Here we can see that I have provided some helper functions for getting the set of “blocks”—i.e. arguments in an application—and I'm passing that to the anonymous function starting at fn blocks, then I am constructing a string which is returned.

Can you tell the aim of this macro? It's to let us write this:

when = 1
     print ++ "The number is: "
              when true
                   show 123

See how it looks native? Macros within macros are fine!

The string macro

A common problem in programming is how to write strings of text in a non-annoying way. Often we put up with our strange ways of escaping strings. In Z, you don't have to!

This is the normal way to use strings:

 print "Hai, guys!"

Here we define a macro to make writing strings easier, called :, it's meant to read like typical English, and lets you write arbitrary text as long as it's indented to the offside column.

defmacro : input
         z:string input

Here I provided a utility to make a string into "string", so that whatever is passed as input into the macro will be returned verbatim, but in string syntax. Ready? LOOK NOW!

-- Example with print:
print : Hello, World!
        What's going on in here? 
Isn't that just wonderful? It reads like a script! And that, is exactly the insight that Markdown had. Again, it works just fine with other function application:
defun message msg
      do print : Here's a message
         print msg
         print : End of message. 

And you can use it:

message ap : Hello,
           ++ " World! "
              : Love ya! 

Except you wouldn't write it like that, you'd just write:

message : Everybody dance now!

Defining some functions

Enough awesome for now. Let's take a breather from all that excitement and look at some boring pure functions. This is what code in Z looks like.

-- Map function.
defun map f xs
      if unit? xs
         cons f car xs
              map f
                  cdr xs

-- ["foo","bar"] → foo\nbar\n 
defun unlines xs
      if unit? xs
         ++ car xs
            ++ "\n"
               unlines cdr xs

-- Take the first n elements of list xs.
defun take n xs
      if = n
         if unit? xs
            cons car xs
                 take - n
                      cdr xs

-- Take all but the last element of a list.
defun init xs
      if unit? xs
         if unit? cdr xs
            cons car xs
                 init cdr xs

-- Take the last element of a list, or return a default.
defun last def xs
      if unit? xs
         if unit? cdr xs
            car xs
            last def
                 cdr xs

Isn't programming without pattern matching completely boring!? Sadly, we won't be defining a pattern matching syntax in Z today, because writing a decent pattern macher is non-trivial. And writing a crappy one is embarassing.

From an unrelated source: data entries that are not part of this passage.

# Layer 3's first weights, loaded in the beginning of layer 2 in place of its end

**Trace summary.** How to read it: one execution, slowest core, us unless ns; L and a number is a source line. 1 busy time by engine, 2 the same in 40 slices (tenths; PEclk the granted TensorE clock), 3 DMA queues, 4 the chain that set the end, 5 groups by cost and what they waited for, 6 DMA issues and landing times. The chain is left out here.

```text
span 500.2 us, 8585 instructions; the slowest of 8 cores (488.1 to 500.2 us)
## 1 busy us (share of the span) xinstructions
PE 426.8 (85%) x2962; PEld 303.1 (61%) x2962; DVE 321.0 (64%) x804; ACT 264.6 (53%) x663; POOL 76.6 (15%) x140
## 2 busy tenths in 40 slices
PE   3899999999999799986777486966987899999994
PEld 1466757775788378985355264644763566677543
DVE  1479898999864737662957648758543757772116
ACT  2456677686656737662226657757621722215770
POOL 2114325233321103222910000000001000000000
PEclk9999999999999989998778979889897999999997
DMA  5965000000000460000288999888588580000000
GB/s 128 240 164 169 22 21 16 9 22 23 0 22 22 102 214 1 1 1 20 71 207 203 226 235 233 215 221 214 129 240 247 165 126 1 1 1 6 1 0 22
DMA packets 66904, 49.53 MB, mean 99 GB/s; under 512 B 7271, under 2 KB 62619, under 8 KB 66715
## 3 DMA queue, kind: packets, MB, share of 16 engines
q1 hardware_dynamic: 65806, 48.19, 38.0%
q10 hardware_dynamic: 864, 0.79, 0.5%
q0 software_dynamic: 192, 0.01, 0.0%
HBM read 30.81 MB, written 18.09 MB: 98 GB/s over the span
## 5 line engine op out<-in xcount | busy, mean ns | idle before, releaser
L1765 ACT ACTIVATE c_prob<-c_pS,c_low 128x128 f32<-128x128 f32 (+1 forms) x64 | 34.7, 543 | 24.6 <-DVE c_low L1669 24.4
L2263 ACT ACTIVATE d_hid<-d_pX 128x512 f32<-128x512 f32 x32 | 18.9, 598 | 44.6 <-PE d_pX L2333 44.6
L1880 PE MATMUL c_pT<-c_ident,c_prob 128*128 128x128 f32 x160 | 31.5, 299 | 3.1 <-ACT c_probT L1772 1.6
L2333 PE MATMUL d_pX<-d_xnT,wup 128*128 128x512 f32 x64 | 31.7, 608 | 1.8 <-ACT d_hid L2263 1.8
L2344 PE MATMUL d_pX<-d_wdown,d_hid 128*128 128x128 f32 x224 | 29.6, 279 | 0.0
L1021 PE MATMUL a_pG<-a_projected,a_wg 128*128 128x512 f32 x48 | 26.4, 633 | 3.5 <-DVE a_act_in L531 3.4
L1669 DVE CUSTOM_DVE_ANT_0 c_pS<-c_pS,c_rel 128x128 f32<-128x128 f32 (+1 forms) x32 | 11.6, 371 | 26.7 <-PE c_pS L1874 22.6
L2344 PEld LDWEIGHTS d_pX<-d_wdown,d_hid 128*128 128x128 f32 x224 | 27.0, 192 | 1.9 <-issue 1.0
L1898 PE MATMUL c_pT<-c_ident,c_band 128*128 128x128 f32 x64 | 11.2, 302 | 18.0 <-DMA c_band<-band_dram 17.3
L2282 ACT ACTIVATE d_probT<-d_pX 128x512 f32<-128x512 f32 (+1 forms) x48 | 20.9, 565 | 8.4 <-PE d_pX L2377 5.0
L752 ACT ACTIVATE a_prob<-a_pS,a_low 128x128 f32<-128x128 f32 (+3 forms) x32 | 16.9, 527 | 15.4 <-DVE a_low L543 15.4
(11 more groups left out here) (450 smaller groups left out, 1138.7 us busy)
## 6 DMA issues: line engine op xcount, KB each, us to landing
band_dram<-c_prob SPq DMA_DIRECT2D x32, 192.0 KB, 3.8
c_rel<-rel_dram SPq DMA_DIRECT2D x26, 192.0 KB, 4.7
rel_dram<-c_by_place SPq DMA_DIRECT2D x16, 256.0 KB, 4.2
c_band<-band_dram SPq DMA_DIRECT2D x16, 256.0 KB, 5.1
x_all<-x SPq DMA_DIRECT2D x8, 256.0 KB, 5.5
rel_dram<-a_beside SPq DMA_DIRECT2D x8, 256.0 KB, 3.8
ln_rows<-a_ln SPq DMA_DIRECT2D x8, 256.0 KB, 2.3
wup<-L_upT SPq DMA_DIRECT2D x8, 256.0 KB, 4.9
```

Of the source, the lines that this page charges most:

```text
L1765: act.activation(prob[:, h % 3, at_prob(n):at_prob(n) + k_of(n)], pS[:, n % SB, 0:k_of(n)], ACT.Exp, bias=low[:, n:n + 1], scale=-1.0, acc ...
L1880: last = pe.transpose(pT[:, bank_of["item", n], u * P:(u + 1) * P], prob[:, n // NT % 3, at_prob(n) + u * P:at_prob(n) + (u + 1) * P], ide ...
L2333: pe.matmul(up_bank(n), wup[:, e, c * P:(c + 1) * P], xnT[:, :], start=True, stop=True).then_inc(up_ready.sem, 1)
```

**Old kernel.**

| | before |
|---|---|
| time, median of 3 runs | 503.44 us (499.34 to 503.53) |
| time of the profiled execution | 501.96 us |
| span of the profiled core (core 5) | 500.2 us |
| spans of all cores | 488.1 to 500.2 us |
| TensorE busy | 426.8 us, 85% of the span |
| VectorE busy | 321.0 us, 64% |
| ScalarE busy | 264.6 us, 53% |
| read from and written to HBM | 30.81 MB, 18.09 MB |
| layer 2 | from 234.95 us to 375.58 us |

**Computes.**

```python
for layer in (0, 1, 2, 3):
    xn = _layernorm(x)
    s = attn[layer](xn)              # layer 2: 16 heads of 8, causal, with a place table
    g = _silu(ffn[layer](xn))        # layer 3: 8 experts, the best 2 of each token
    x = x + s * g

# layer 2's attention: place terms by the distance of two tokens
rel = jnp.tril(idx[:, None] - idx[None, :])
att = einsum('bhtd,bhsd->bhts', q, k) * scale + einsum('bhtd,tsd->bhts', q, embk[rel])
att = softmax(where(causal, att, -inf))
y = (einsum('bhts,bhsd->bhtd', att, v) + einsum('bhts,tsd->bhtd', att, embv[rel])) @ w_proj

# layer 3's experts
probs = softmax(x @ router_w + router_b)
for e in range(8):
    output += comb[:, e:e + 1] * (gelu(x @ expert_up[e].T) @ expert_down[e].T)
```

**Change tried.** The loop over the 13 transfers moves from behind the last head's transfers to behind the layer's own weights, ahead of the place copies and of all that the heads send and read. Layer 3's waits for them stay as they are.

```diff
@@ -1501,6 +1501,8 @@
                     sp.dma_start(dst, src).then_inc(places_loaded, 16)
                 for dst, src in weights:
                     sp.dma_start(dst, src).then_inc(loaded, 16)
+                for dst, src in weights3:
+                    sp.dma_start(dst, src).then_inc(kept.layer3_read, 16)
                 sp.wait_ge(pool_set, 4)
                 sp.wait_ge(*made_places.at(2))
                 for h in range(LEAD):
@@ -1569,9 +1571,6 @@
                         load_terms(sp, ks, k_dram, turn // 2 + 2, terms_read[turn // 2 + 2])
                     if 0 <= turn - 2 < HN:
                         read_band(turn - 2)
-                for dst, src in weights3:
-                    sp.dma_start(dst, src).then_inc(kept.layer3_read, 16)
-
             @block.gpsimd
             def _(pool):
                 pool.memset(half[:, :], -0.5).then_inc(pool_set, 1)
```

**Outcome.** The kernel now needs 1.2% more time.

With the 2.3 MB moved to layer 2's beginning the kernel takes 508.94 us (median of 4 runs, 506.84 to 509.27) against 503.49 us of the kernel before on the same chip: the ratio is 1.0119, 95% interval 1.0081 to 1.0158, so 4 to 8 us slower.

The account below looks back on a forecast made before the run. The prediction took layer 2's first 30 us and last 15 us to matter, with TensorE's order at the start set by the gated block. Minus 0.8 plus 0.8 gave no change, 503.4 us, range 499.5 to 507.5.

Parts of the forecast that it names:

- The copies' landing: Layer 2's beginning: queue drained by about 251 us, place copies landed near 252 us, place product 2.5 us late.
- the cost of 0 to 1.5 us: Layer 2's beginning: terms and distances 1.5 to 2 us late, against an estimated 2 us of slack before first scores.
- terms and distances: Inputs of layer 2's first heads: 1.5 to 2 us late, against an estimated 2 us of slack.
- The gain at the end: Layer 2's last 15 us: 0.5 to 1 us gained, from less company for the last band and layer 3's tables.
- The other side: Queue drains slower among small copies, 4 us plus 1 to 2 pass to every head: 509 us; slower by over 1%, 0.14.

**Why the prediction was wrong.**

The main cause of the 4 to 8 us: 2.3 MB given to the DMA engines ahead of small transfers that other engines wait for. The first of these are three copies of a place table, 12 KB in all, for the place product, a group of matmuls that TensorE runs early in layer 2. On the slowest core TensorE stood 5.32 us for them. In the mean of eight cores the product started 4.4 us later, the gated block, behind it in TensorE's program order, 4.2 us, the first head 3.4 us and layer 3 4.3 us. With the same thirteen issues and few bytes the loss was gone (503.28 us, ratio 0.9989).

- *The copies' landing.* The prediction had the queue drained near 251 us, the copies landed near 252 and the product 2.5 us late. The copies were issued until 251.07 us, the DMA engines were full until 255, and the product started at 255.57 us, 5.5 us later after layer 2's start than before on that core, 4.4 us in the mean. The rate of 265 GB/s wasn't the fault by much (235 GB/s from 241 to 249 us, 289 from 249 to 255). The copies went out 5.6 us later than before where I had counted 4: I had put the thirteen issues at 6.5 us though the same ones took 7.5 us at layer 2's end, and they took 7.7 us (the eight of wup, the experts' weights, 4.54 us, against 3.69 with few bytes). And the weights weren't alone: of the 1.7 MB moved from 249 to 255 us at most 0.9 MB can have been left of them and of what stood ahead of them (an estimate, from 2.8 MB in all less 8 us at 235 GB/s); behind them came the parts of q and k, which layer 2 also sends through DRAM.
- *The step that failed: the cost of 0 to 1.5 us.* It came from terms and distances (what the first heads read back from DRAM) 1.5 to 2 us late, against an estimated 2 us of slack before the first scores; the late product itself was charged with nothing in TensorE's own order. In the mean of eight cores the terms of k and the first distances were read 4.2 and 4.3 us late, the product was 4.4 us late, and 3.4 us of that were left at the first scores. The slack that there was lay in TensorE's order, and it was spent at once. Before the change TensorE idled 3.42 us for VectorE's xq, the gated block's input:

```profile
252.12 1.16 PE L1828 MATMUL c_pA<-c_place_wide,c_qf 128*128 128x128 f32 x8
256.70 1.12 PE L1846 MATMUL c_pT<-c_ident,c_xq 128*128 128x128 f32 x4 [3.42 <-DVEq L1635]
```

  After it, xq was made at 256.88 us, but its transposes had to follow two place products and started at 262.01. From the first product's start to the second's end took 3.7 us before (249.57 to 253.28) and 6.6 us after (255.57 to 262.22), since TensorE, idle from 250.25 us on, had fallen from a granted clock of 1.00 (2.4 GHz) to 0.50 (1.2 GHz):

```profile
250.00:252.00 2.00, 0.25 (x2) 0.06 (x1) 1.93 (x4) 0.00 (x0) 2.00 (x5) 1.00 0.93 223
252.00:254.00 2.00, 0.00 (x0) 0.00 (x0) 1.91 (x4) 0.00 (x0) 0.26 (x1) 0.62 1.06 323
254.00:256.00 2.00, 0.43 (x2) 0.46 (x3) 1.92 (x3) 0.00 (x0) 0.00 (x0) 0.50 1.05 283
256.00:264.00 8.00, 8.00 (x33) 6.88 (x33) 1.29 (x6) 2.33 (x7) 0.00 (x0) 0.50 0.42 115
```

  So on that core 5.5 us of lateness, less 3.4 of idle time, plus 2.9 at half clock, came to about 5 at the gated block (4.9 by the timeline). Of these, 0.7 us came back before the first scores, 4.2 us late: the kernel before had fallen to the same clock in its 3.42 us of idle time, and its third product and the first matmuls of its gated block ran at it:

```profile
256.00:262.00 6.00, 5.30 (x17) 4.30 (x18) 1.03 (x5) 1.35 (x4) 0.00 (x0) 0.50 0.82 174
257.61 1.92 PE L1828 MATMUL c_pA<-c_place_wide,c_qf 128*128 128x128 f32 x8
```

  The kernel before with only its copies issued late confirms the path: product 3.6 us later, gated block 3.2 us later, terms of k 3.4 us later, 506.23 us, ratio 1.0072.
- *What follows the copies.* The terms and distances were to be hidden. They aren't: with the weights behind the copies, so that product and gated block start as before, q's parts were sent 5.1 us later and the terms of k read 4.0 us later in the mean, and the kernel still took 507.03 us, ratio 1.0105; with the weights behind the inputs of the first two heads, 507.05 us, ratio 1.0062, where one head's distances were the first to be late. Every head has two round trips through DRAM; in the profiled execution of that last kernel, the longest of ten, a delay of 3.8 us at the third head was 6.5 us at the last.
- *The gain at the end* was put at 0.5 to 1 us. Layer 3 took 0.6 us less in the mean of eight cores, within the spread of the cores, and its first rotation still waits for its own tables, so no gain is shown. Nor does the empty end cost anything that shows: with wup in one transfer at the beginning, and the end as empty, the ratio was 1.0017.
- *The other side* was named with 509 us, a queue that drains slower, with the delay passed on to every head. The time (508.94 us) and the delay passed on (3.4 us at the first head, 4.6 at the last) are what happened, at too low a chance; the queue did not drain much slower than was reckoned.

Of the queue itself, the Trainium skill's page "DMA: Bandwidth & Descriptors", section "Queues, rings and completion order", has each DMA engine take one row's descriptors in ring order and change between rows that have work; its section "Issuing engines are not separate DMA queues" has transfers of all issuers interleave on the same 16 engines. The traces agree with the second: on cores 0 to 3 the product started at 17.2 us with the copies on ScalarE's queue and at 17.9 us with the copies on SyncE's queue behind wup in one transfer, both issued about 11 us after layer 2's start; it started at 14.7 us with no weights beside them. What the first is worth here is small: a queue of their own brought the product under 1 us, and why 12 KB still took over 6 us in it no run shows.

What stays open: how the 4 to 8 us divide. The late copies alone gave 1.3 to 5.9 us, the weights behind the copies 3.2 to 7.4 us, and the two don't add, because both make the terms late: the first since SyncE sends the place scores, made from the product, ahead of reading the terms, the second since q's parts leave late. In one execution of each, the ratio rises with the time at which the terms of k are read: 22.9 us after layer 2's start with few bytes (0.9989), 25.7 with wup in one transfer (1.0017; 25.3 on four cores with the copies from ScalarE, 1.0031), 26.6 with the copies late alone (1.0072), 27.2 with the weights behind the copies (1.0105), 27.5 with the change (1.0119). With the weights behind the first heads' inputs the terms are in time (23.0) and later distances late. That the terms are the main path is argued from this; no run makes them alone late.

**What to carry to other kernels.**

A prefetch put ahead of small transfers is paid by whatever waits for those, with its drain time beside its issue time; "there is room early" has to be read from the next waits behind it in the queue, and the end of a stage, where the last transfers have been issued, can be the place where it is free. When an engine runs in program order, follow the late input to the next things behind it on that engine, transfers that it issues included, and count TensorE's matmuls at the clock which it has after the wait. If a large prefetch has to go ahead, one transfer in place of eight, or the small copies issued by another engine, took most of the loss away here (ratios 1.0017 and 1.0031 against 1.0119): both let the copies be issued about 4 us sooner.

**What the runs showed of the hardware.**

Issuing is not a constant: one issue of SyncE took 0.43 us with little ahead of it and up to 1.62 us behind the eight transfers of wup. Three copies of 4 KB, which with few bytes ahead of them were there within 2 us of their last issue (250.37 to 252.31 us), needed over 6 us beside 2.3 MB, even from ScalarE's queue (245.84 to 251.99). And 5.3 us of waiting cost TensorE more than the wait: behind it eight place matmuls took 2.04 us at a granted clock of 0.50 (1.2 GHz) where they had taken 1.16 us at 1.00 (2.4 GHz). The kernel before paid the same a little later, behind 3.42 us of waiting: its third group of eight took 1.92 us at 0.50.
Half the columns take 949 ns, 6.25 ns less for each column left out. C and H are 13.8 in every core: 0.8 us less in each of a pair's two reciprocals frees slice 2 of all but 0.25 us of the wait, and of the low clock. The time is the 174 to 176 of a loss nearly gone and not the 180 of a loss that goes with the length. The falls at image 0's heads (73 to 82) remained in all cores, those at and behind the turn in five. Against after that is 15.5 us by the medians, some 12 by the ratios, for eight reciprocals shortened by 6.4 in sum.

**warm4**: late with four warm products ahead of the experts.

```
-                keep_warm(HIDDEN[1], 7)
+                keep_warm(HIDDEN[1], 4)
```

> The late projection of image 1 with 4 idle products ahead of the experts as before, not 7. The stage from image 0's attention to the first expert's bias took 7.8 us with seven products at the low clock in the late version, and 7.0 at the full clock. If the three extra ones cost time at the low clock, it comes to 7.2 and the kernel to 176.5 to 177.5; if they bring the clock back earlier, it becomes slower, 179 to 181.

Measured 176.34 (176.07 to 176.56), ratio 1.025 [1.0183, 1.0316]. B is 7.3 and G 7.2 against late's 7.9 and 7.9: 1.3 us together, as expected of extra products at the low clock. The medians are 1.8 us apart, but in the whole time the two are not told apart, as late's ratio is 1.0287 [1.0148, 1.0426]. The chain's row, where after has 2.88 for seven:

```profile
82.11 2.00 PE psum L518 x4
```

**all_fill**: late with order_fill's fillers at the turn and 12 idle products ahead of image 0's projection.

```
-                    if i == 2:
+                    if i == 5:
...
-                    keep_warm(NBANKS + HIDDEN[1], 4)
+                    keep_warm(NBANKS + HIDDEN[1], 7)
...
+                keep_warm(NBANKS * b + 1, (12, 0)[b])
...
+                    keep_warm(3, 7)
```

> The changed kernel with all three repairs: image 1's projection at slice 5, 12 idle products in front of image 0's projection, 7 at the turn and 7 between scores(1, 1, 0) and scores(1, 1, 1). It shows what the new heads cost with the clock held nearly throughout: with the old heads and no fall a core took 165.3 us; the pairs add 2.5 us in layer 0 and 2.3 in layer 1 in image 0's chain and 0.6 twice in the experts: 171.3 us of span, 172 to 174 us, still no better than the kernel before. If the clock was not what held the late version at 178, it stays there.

So we can use those functions, and all works as expected:

-- Print the blocks of foo and bar with ! on the end.
print unlines map fn x
                     ++ x
                  z:blocks : foo

-- Use of take function.
print unlines take 3
                   z:blocks : foo

Regular expressions

Here's another, easy use-case for macros: regular expressions! Let's experiment a little.

Our basic regex functions from the standard library are regex:match and regex:new. And regex:match returns a list of matches as marked by the (foo) syntax of regular expressions.

print regex:match regex:new "(abc)"

We're already macro coinnnoisseurs (get it?) by this point, so let's dabble with some nicer syntax:

defun ~~ regex string
      regex:match regex

print ~~ regex:new "(def)"

What do we think? Not bad? It's shorter to write the match, at least. But building the regex is still cumbersome. Let's make a macro for that!

defmacro rx input
         ++ "regex:new "
            z:string input

print ~~ rx Age: (.*)
         "Age: 123"

Bit nicer, but not amazing.

Let's maybe skip the whole composing part and merge in the matching together:

defmacro ~ input
         fn blocks
            ++ "~~ rx"
               ++ z:indent-before 6
                                  unlines init blocks
                  ++ "\n"
                     z:indent 3
                              last ""
            z:blocks input

print ~ Age: (.*)
        "Age: 666"

Now we're cooking with gas! That looks like a million dollars, pre-recession!

print ~ Age: (.*)
        "Age: 777\nlalala"

Oh, fancy that, we can even write multi-line regexes. God damn, that's some delicious awesome sauce. Can I get another bottle, waiter?

print ~ Age: (.*)
        : Age: 999

Ah, of course. It even works with other macros. How's that for a slice of fried gold?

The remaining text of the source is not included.